Kenalkan Kerajaan Jenggala
Selain mengembangkan kreativitas dan keterampilan anak, Pesta Siaga 2026 juga menjadi sarana untuk mengenalkan kembali budaya lokal Sidoarjo.
Ifa Ratnasari mengatakan, tema “Pencarian Harta Karun” dipilih karena masih banyak generasi saat ini yang belum mengetahui bahwa Kerajaan Jenggala pernah ada di wilayah Kabupaten Sidoarjo.
Karena itu, pengenalan sejarah dan budaya lokal dikemas melalui kegiatan permainan serta perlombaan sehingga lebih mudah diterima anak-anak.

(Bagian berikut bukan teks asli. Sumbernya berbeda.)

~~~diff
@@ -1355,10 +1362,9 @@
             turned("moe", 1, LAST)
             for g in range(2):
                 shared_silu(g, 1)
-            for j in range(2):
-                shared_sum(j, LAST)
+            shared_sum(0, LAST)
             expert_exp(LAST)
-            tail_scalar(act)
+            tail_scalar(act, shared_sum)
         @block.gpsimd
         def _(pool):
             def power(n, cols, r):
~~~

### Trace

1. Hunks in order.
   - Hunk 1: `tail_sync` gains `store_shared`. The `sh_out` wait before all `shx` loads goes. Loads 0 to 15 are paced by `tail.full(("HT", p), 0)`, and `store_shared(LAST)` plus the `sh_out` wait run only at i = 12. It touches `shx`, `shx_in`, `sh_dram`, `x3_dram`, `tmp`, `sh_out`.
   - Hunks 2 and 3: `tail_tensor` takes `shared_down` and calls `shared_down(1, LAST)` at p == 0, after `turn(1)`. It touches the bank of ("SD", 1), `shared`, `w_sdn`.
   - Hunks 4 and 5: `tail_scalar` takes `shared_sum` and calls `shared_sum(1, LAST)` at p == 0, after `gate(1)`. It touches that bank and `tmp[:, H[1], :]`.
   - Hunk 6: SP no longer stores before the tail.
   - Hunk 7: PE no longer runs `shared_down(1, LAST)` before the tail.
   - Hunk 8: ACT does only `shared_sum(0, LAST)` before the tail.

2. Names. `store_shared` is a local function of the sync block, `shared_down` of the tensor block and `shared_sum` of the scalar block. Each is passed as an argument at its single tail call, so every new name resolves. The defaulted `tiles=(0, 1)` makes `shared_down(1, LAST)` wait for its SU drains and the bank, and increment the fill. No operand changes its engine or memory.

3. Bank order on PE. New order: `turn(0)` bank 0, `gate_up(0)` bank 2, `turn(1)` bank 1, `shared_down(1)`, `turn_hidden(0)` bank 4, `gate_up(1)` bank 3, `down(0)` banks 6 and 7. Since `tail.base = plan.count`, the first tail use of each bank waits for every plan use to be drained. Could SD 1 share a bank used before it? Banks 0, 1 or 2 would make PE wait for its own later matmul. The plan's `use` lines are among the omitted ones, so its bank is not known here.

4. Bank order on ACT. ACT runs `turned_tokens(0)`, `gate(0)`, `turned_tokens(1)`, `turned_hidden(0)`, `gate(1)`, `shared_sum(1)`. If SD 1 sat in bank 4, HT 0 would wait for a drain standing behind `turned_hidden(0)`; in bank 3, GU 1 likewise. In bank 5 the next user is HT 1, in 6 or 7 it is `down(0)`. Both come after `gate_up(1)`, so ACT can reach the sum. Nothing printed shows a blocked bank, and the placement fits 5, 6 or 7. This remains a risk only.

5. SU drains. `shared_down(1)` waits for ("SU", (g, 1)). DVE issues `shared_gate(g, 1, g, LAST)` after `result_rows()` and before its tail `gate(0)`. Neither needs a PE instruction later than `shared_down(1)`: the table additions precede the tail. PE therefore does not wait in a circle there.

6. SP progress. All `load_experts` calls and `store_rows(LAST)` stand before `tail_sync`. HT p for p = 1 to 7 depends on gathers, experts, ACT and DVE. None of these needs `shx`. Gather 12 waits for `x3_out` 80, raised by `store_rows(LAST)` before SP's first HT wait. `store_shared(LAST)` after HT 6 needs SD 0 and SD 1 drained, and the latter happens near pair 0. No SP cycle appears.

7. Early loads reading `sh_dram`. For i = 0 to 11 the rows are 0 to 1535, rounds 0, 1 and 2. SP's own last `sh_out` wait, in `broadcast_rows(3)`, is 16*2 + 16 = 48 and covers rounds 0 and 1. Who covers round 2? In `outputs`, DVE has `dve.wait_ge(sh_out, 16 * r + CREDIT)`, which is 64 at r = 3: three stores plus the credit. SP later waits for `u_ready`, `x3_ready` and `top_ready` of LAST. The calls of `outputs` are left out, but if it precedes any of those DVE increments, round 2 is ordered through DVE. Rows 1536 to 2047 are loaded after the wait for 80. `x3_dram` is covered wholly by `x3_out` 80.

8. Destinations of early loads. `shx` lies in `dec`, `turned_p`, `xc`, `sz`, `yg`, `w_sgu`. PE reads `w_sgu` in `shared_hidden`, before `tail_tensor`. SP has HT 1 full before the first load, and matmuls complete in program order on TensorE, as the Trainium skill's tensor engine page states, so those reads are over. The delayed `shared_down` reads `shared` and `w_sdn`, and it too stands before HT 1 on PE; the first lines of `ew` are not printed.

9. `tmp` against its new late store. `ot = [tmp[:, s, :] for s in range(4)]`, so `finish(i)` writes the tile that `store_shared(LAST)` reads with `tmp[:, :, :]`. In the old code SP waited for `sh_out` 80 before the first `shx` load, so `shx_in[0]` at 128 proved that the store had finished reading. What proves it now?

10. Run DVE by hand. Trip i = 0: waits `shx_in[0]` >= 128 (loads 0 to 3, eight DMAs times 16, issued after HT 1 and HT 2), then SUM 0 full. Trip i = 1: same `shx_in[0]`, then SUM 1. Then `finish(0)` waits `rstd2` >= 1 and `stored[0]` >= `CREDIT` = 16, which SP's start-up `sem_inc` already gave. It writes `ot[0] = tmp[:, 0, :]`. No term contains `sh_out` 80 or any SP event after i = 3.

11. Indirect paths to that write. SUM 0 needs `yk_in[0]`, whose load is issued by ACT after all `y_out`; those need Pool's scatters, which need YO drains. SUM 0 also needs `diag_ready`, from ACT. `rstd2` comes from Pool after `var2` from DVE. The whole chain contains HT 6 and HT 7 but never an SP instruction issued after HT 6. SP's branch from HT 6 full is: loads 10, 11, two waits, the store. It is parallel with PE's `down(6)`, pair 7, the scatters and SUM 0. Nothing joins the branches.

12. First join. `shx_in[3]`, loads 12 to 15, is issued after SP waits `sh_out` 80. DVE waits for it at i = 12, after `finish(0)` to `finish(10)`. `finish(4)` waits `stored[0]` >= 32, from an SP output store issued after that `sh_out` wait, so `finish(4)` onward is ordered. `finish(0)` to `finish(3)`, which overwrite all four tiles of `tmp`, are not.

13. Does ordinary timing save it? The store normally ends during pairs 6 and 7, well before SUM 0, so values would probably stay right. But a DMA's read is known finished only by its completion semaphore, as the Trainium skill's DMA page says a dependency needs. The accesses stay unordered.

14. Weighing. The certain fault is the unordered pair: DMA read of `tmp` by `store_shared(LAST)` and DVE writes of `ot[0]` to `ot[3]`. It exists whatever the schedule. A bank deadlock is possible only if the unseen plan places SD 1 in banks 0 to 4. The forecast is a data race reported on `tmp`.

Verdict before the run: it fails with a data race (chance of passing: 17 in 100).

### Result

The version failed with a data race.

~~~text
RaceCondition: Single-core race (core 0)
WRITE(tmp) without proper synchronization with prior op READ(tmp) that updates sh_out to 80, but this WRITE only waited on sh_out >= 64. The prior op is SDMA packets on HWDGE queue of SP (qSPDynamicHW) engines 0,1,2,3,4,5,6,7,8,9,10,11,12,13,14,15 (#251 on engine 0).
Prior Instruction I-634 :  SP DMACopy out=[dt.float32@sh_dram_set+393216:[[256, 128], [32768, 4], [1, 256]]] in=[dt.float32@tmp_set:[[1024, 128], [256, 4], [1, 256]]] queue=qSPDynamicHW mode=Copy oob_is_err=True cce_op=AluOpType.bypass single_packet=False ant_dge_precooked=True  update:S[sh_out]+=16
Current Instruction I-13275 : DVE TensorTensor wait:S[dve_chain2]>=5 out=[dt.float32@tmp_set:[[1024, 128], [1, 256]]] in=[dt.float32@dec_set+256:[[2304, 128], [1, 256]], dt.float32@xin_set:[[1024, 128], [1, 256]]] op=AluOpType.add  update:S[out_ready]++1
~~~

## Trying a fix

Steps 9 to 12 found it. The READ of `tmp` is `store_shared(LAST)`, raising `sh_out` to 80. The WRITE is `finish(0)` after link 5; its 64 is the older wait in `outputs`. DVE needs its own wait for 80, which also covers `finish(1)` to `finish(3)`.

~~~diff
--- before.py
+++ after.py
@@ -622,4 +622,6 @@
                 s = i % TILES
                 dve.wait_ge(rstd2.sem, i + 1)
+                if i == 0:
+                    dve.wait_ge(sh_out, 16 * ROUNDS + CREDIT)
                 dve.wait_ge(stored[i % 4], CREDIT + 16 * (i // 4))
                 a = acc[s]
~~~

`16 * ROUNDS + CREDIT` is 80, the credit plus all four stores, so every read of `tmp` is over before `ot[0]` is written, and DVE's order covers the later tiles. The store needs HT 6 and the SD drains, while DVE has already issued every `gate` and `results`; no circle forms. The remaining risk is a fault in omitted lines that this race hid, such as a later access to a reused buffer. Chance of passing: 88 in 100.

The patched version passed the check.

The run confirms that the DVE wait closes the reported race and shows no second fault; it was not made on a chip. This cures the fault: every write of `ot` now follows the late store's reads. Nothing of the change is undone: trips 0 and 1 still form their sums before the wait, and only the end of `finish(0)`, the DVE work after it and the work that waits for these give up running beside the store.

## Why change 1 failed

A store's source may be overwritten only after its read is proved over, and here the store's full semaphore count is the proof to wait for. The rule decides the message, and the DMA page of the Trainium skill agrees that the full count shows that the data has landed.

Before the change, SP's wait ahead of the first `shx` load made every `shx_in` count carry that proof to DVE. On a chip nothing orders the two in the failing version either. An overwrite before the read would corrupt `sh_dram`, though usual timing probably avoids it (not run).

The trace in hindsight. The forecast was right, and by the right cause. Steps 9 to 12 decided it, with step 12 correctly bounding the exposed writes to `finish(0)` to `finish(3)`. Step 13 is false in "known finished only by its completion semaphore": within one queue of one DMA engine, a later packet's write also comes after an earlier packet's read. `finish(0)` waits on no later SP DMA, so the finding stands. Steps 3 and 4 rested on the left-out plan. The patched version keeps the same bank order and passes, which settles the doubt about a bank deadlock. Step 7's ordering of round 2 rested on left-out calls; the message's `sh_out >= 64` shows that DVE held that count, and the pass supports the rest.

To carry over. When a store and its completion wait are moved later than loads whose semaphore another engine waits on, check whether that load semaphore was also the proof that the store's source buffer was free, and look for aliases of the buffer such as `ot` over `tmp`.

Pendekatan tersebut diharapkan membuat peserta tidak hanya mendapatkan pengalaman bermain, tetapi juga mengenal warisan budaya daerahnya.
Beberapa kegiatan juga secara khusus membawa unsur kearifan lokal. Di antaranya terdapat “Bakul Lepau” atau Kedai Jenggala, scouting skill, serta kegiatan menggambar dan menganyam.
Aktivitas tersebut diharapkan dapat meningkatkan motivasi belajar sekaligus mengembangkan daya kreativitas anak.
Melalui Pesta Siaga atau Perkemahan Sehari (Persari), para peserta tidak hanya diajak belajar dan bermain, tetapi juga dikenalkan pada nilai-nilai budaya yang ada di Kabupaten Sidoarjo.
Kegiatan tersebut diharapkan menjadi salah satu cara untuk menjaga sekaligus menanamkan kecintaan terhadap kearifan budaya lokal sejak usia dini.
Dengan demikian, generasi muda Sidoarjo tidak hanya memiliki keterampilan dan karakter positif, tetapi juga mengenal sejarah serta budaya daerahnya.